Engineering ontologies may be considered as a process that, starting
from (possibly evolutive) knowledge sources, produces a structured
conceptual model. Among all knowledge sources, special interest will be
paid to texts (technical documentation, interview transcripts,
handbooks, documents gathered from the Web and so on), semi-structured
data and existing knowledge bases. Among all possible techniques, NLP
tools, linguistic approaches, machine learning algorithms and any
combination of these are encouraged. As a matter of fact, efforts in the
machine learning community pursue the induction of more concise and more
expressive knowledge structures (e.g. relational learning). Moreover,
results (principles, methods and techniques) in machine learning, NLP,
linguistics are mature enough to be worth integrating into knowledge
engineering methods. It is time to evaluate how their combination could
improve the efficiency of building ontologies as well as their quality
and their relevance.

Engineering such knowledge structures raises some theoretical issues
that are little studied. The originality of this workshop is to call for
several disciplines such as linguistics, terminology, natural language
processing, knowledge representation and machine learning to go deeply
into these issues and related epistemological foundations. It will give
these communities a unique opportunity to confront their views and
results. To this end, the workshop will focus not only on practical and
technical problems but also on a theoretical reflection about building,
maintaining and reusing terminological resources and ontologies. We
would also like to debate the nature of ontologies, their genericity
according to applications and sources. Cross-disciplinary contributions,
in particular those involving linguistics, are strongly encouraged.

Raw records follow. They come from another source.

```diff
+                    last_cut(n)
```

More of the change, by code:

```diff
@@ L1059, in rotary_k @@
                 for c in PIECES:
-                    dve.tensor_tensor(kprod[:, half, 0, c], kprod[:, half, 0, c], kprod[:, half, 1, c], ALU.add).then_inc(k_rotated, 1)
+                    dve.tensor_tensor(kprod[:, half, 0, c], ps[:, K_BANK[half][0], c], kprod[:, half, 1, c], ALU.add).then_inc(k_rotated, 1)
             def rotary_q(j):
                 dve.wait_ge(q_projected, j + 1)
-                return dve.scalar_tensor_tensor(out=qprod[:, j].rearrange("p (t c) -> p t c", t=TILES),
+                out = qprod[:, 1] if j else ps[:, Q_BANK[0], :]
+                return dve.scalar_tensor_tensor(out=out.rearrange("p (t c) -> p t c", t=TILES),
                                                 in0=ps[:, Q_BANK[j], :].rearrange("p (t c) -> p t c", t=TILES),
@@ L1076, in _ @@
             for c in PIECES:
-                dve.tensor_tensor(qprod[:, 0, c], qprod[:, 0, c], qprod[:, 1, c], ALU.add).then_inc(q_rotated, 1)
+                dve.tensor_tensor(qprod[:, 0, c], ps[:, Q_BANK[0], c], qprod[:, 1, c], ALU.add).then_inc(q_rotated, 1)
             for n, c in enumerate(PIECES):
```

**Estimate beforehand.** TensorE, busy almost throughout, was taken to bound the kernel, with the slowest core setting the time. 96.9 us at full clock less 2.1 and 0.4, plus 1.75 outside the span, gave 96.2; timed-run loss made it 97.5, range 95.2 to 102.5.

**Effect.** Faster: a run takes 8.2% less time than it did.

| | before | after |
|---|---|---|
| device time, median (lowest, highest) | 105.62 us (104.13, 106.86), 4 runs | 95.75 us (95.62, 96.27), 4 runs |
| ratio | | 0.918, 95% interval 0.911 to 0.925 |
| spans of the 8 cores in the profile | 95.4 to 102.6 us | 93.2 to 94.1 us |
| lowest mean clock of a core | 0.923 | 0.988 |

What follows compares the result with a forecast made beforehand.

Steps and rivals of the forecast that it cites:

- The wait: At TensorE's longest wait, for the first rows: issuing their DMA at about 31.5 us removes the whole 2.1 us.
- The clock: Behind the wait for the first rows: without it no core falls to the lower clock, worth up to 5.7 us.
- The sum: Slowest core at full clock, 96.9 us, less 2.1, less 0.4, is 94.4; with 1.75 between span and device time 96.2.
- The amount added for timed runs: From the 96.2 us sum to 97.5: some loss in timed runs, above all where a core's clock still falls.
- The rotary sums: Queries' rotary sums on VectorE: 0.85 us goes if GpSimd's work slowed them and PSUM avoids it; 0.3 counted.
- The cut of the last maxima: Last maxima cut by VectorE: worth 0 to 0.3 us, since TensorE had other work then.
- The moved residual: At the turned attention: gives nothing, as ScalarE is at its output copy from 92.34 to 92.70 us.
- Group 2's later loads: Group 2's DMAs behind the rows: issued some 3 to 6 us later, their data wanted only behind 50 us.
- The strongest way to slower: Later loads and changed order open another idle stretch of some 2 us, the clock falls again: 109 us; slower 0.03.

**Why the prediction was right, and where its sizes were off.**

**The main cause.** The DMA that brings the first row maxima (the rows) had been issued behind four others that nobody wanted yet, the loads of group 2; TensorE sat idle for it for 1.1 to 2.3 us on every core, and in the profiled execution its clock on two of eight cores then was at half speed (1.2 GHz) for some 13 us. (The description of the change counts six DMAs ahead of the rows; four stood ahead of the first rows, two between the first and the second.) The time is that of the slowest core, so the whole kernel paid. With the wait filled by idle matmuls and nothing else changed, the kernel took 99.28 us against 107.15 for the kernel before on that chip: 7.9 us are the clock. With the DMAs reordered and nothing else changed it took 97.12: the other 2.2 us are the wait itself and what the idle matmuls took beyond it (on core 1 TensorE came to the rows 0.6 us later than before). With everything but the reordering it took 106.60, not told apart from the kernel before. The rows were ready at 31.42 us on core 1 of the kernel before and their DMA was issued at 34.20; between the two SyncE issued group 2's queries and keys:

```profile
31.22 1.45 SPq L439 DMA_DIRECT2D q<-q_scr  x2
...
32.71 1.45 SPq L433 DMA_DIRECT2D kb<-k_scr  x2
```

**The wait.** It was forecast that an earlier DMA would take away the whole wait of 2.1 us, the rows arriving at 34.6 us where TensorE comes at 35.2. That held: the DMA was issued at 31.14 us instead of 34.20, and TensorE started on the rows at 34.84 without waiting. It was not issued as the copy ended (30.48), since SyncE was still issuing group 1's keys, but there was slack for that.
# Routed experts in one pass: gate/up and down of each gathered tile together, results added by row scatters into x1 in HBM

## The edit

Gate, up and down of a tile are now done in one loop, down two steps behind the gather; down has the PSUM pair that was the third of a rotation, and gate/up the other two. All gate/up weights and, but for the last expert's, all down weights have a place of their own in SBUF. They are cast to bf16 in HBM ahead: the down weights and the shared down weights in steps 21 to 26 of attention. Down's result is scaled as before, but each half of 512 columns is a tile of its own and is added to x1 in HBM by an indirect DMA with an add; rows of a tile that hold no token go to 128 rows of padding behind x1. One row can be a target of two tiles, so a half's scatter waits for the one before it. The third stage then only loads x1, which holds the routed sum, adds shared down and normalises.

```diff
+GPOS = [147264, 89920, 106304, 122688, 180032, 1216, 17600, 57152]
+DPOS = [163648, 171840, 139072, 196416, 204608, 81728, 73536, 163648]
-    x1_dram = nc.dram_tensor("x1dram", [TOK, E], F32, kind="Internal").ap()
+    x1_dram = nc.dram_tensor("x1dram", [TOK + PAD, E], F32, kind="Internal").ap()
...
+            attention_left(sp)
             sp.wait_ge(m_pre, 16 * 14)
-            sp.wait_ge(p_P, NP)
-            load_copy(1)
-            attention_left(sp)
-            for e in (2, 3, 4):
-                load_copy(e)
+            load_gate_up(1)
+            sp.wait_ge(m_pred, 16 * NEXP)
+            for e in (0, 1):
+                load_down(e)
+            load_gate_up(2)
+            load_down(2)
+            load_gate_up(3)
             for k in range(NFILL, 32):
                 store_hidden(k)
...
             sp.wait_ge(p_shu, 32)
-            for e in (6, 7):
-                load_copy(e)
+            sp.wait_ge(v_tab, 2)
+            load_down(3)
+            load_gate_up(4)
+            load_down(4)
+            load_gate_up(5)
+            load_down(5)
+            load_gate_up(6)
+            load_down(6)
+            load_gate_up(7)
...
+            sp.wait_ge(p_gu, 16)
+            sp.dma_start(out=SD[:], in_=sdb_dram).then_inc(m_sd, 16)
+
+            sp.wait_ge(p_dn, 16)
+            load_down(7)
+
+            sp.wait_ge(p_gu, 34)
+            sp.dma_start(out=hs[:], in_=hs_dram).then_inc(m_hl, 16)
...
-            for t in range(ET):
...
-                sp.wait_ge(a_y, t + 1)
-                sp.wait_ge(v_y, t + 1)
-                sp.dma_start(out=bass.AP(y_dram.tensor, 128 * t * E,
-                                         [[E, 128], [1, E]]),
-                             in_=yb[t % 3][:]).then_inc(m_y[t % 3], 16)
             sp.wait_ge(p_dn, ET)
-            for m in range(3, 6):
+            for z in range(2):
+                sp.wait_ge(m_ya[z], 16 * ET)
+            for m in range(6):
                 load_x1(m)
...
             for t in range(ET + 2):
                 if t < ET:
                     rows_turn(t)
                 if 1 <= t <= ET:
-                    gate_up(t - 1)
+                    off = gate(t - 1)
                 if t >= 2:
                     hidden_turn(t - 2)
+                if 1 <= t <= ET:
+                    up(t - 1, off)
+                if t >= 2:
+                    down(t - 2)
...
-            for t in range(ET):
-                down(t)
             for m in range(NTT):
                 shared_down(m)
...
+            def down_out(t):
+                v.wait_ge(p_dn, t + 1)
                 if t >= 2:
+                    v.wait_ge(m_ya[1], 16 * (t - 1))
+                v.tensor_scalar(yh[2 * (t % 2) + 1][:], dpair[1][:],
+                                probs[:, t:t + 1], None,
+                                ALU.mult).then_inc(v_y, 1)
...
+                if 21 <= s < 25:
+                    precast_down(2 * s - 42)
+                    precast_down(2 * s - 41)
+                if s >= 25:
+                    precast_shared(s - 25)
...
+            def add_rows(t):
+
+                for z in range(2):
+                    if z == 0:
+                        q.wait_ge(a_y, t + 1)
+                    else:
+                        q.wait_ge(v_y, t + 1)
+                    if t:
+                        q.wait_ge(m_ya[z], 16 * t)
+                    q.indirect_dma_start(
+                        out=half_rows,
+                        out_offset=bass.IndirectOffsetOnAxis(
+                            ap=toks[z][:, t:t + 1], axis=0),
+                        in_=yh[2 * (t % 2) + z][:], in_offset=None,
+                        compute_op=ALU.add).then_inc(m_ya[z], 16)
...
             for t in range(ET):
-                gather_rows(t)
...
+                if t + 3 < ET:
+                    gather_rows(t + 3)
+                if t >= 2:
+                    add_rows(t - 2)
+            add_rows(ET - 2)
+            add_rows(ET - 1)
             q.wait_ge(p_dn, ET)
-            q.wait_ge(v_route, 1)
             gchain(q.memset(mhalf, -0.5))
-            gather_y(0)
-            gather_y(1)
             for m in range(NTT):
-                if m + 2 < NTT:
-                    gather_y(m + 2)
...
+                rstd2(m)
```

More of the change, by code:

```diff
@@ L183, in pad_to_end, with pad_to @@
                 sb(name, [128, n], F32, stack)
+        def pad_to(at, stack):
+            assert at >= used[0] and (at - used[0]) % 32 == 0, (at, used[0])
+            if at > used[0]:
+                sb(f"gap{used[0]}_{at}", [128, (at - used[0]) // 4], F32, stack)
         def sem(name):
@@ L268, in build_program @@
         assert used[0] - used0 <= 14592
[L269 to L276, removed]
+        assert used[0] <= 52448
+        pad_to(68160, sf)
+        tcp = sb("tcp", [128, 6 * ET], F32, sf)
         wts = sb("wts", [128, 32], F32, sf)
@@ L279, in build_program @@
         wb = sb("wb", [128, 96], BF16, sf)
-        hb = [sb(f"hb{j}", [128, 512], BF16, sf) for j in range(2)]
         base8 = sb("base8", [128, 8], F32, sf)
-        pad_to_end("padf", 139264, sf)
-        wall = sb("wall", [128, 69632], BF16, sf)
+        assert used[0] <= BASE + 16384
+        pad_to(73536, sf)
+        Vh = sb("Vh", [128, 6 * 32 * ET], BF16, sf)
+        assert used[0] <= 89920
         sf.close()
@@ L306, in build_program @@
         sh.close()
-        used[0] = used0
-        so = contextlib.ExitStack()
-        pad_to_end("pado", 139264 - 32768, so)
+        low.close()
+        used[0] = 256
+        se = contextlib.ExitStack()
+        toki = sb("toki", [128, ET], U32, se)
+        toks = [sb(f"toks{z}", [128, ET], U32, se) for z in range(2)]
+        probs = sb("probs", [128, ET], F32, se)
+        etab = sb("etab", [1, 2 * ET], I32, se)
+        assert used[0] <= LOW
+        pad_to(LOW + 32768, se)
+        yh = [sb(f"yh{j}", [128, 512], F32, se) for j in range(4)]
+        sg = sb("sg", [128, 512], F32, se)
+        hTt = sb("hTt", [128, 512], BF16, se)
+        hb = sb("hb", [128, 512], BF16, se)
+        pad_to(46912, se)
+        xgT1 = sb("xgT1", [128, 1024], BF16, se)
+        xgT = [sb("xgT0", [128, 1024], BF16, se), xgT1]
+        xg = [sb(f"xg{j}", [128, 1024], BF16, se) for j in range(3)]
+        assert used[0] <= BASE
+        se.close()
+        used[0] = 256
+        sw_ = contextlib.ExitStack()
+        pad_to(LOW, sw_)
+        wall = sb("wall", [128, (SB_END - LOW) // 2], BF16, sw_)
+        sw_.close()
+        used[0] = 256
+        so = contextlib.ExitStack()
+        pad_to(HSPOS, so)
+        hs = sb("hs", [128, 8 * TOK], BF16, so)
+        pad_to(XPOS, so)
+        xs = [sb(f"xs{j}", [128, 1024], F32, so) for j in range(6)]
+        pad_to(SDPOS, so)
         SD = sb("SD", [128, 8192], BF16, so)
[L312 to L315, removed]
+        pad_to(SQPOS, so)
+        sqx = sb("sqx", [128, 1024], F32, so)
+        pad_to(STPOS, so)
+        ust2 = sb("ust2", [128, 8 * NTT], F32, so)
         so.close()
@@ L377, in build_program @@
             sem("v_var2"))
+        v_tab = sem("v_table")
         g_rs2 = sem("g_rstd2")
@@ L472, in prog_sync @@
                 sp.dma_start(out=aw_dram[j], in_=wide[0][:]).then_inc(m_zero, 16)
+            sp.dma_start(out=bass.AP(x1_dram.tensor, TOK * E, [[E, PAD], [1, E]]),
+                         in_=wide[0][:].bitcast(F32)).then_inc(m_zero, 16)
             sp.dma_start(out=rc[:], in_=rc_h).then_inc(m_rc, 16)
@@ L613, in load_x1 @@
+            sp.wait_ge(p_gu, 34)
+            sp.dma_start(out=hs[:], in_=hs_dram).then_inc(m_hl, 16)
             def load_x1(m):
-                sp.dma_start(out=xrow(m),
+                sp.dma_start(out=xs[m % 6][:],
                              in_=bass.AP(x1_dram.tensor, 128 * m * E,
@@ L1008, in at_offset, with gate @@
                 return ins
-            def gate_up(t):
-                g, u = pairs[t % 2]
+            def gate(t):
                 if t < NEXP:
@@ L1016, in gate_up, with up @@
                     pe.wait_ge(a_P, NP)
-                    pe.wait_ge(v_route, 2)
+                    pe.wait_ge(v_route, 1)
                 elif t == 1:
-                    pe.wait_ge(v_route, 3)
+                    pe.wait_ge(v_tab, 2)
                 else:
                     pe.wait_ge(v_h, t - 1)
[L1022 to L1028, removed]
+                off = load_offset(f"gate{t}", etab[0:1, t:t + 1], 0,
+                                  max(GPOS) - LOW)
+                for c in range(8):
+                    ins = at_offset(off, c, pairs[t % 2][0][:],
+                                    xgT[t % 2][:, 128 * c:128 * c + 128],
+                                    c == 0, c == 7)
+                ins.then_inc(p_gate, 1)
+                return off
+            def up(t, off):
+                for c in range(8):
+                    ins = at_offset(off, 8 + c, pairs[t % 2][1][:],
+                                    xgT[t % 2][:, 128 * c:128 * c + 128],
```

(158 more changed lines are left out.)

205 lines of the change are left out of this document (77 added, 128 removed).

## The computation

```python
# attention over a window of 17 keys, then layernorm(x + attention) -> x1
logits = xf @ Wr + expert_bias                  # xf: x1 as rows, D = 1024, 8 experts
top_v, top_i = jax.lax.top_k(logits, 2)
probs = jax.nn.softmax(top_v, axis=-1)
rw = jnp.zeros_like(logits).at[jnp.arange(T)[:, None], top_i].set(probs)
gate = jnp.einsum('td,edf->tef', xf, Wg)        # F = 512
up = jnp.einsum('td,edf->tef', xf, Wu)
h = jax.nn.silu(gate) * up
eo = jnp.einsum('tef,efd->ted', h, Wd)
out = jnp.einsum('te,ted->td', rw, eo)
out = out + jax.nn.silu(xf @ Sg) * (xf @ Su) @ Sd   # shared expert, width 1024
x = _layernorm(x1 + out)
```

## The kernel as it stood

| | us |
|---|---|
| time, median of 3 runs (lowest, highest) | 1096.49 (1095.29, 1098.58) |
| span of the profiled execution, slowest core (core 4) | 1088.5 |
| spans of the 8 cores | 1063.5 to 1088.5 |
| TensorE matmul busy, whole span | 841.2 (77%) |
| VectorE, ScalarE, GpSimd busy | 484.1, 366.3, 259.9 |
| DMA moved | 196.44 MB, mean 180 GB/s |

Technical and theoretical issues to be discussed at the workshop
include, but are not limited to:

Ø Status of texts as knowledge sources, connections between ontologies
and texts
Ø Linguistic and terminological resources as knowledge sources
Ø Learning from machine-readable dictionaries
Ø Extending existing ontologies (Wordnet)

Ø Text Mining for building ontologies
Ø Linguistics (techniques and principles) to build ontologies
Ø Natural Language Processing (NLP) tools for building and maintaining
ontologies
Ø Ontologies for Text and Document Processing

Ø Learning selectional restrictions
Ø Multi-relational learning, Inductive Logic Programming
Ø Instance mining
Ø Learning ontologies with inferences (e.g. using description logics)
Ø Cooperative learning of ontologies

Ø Ontologies and NLP tools for the semantic web
Ø Learning ontologies from the Web (from DTDs, XML files, RDF files)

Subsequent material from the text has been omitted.